[Start of Attachment]
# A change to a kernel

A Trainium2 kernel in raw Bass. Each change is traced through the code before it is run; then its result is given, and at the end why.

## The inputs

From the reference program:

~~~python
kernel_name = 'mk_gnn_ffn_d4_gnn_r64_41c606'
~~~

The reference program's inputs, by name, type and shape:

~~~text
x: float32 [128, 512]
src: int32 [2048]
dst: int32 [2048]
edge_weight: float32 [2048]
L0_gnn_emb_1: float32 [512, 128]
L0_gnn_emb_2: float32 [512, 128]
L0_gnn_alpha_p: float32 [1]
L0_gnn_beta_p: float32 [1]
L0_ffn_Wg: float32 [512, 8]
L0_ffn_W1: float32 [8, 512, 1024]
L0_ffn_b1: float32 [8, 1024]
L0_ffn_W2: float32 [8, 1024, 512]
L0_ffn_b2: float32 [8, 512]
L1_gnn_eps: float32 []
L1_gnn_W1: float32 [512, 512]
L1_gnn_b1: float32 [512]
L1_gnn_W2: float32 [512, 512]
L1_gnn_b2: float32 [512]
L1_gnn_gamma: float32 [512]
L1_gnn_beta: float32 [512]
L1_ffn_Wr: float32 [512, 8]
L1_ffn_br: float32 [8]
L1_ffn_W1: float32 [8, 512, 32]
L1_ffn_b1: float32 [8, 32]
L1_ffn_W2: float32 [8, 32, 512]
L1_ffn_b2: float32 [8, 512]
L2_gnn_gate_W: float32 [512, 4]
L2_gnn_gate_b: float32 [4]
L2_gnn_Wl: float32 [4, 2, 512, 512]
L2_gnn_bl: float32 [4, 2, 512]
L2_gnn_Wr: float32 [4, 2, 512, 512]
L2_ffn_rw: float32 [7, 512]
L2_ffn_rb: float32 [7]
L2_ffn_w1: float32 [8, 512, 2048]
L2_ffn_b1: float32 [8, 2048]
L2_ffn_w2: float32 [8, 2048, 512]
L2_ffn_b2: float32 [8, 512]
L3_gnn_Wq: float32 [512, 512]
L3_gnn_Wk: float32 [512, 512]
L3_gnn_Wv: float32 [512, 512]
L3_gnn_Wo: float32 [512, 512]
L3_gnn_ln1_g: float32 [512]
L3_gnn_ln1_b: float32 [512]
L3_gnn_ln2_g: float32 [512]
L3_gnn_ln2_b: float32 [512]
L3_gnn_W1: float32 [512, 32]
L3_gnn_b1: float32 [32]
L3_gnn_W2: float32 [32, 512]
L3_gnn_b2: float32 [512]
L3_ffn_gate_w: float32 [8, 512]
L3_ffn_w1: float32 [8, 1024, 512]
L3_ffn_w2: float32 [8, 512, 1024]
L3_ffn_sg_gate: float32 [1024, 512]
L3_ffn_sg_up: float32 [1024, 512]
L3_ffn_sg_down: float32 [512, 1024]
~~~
[End of Attachment]
Your assignment
Give back exactly the lines above starting at the line where "L1_gnn_W2: float32 [512, 512]" appears and ending at the line where "L3_ffn_w2: float32 [8, 512, 1024]" appears, both included, with no other lines.

Finished exercise
L1_gnn_W2: float32 [512, 512]
L1_gnn_b2: float32 [512]
L1_gnn_gamma: float32 [512]
L1_gnn_beta: float32 [512]
L1_ffn_Wr: float32 [512, 8]
L1_ffn_br: float32 [8]
L1_ffn_W1: float32 [8, 512, 32]
L1_ffn_b1: float32 [8, 32]
L1_ffn_W2: float32 [8, 32, 512]
L1_ffn_b2: float32 [8, 512]
L2_gnn_gate_W: float32 [512, 4]
L2_gnn_gate_b: float32 [4]
L2_gnn_Wl: float32 [4, 2, 512, 512]
L2_gnn_bl: float32 [4, 2, 512]
L2_gnn_Wr: float32 [4, 2, 512, 512]
L2_ffn_rw: float32 [7, 512]
L2_ffn_rb: float32 [7]
L2_ffn_w1: float32 [8, 512, 2048]
L2_ffn_b1: float32 [8, 2048]
L2_ffn_w2: float32 [8, 2048, 512]
L2_ffn_b2: float32 [8, 512]
L3_gnn_Wq: float32 [512, 512]
L3_gnn_Wk: float32 [512, 512]
L3_gnn_Wv: float32 [512, 512]
L3_gnn_Wo: float32 [512, 512]
L3_gnn_ln1_g: float32 [512]
L3_gnn_ln1_b: float32 [512]
L3_gnn_ln2_g: float32 [512]
L3_gnn_ln2_b: float32 [512]
L3_gnn_W1: float32 [512, 32]
L3_gnn_b1: float32 [32]
L3_gnn_W2: float32 [32, 512]
L3_gnn_b2: float32 [512]
L3_ffn_gate_w: float32 [8, 512]
L3_ffn_w1: float32 [8, 1024, 512]
L3_ffn_w2: float32 [8, 512, 1024]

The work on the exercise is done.